É verdade que, desde 2016, a cidade de São Paulo conta com uma delegacia da mulher com funcionamento 24 horas, e que, em 2020, o Estado de São Paulo contava com dez delegacias operando de forma ininterrupta —mas sete delas ficam na capital, que, vale lembrar, tem 12 milhões de habitantes. Considerando que o estado tem 23 milhões de mulheres, é evidente que esse número é insuficiente e que as moradoras do interior ficaram anos abandonadas.

É desolador saber que centenas de mulheres foram mortas e que, mesmo assim, nada foi feito para ampliar o funcionamento das delegacias. A ex-Ministra das Mulheres, Damares Alves, por exemplo, não fez absolutamente nada nos quatro anos de governo para prevenir feminicídios e acolher potenciais vítimas mesmo tendo todos esses dados à sua disposição.

Isso só vai mudar em 2023. O presidente Lula sancionou uma lei, no dia 3 de abril de 2023, que determina o funcionamento 24 horas de delegacias da mulher. Ainda assim, não consigo escapar dessa sensação agridoce. É claro que essa lei é bastante bem-vinda, mas também é evidente que ela deveria ter existido antes, bem antes.

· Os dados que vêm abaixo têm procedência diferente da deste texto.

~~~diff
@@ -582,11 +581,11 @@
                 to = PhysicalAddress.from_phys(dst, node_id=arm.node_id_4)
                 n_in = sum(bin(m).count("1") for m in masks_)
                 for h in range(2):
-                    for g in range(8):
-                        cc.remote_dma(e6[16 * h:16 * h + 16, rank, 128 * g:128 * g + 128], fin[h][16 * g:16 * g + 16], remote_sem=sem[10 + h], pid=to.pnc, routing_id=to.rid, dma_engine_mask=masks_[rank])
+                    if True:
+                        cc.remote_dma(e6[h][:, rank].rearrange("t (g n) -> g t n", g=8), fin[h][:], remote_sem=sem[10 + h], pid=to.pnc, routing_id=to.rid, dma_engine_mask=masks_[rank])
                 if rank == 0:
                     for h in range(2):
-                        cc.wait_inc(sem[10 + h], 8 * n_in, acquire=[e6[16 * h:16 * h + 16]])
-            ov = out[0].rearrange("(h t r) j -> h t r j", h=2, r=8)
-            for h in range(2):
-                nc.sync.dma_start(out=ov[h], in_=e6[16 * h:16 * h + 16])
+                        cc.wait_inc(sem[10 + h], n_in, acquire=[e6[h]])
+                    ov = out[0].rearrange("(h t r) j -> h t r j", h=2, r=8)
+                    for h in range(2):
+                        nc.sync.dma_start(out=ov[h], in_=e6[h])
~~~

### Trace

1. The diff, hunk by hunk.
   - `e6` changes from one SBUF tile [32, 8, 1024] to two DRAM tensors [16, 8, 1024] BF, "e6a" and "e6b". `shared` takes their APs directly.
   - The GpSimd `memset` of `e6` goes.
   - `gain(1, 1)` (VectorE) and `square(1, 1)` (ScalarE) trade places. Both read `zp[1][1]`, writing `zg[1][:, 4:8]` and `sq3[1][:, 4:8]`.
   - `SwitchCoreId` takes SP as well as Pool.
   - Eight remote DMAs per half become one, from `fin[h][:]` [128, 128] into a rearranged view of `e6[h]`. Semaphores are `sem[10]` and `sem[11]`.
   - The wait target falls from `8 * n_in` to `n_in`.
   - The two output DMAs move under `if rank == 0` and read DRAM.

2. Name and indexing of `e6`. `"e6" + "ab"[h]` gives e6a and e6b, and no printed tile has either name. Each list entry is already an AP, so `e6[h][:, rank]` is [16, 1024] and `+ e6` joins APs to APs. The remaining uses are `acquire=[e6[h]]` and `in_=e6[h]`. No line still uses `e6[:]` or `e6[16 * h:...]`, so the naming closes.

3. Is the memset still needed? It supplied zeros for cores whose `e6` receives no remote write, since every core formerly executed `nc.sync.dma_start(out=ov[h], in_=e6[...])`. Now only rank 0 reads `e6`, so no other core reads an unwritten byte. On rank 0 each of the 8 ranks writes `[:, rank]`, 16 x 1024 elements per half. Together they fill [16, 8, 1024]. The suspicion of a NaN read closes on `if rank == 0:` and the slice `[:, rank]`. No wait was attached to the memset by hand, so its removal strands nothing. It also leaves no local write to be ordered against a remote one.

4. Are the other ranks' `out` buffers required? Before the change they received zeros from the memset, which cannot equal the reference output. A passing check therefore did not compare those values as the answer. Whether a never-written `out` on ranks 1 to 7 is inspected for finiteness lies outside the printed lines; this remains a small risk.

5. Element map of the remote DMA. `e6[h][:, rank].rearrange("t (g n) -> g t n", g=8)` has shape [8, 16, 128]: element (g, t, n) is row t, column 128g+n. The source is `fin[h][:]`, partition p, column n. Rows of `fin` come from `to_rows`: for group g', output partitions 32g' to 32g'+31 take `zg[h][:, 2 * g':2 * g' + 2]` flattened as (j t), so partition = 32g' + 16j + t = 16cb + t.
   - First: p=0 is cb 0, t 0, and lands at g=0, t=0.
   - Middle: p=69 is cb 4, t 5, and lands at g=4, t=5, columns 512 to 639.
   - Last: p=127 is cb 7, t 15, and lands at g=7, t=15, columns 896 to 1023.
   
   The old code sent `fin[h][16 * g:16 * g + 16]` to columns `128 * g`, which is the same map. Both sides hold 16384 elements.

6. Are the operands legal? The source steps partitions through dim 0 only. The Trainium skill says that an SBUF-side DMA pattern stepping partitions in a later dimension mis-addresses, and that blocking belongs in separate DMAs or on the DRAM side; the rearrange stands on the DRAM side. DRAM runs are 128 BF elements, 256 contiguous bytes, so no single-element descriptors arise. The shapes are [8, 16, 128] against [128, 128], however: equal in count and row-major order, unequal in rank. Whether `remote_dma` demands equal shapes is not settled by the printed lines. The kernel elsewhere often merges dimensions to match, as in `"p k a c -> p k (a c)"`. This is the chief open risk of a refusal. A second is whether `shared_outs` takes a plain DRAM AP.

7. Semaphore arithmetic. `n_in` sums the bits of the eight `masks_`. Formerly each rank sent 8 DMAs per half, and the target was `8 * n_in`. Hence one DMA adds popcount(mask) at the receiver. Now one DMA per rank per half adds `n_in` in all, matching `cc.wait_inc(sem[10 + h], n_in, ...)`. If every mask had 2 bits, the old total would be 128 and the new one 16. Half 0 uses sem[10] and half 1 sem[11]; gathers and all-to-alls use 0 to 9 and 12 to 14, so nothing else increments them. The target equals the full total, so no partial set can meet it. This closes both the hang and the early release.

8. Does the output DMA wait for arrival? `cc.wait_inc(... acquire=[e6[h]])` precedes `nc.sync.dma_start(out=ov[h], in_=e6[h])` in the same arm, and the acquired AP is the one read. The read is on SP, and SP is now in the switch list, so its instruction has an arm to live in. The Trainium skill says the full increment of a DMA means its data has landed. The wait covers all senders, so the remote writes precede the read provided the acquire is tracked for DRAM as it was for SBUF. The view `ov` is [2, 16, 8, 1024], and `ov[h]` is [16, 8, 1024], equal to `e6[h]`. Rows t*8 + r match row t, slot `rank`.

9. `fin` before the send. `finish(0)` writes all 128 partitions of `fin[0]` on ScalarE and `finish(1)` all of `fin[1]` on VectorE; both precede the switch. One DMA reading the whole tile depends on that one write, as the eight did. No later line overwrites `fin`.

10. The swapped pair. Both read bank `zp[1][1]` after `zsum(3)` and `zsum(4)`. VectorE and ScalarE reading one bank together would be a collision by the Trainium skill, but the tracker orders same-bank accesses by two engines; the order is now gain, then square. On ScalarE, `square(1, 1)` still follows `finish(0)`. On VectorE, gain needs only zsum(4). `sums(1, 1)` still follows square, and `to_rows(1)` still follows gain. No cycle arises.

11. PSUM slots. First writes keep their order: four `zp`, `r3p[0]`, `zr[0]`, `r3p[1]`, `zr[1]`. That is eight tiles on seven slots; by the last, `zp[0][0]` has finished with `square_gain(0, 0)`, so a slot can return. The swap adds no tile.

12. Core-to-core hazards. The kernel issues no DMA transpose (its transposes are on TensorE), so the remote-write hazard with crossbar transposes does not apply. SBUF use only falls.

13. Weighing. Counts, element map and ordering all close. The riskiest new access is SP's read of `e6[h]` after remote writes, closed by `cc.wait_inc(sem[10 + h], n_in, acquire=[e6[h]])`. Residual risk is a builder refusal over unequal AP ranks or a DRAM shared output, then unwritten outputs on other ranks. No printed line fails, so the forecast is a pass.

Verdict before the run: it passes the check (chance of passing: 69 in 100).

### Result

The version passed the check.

De toda forma, espero que isso mostre a diferença que faz termos mulheres como Cida Gonçalves à frente da pasta de mulheres, uma pessoa que está há anos no trabalho de combate à violência de gênero.

Para além do funcionamento ininterrupto, acredito que vale destacar dois outros pontos da lei. O primeiro é a determinação para que sejam firmadas parcerias com as defensorias públicas dos estados e com o Suas (Sistema Único de Assistência Social), para garantir que as vítimas tenham apoio jurídico e psicológico nas próprias delegacias.

Nem sempre elas podem contar com uma advogada e vão para as delegacias desassistidas e sem informações sobre seus direitos, podendo ser desinformadas e desincentivadas por agentes policiais a registrarem as ocorrências. Uma defensora no local certamente é essencial para orientar a vítima sobre o que acontece após o registro da ocorrência, fortalecendo sua confiança em sua decisão de interromper o ciclo da violência. Já a assistência psicológica poderá oferecer amparo para que a mulher possa passar pelos traumas de forma menos prejudicial.

O outro ponto é quanto à obrigatoriedade de que agentes policiais recebam treinamento para fazer acolhimento adequado e sem revitimizar ou culpabilizar a vítima pelos fatos que ela narra. Sentiremos os efeitos dessa lei apenas se as secretarias de segurança pública dos estados brasileiros trabalharem para sua implementação. Vamos ver o que fala mais alto: nossas vidas ou interesses políticos.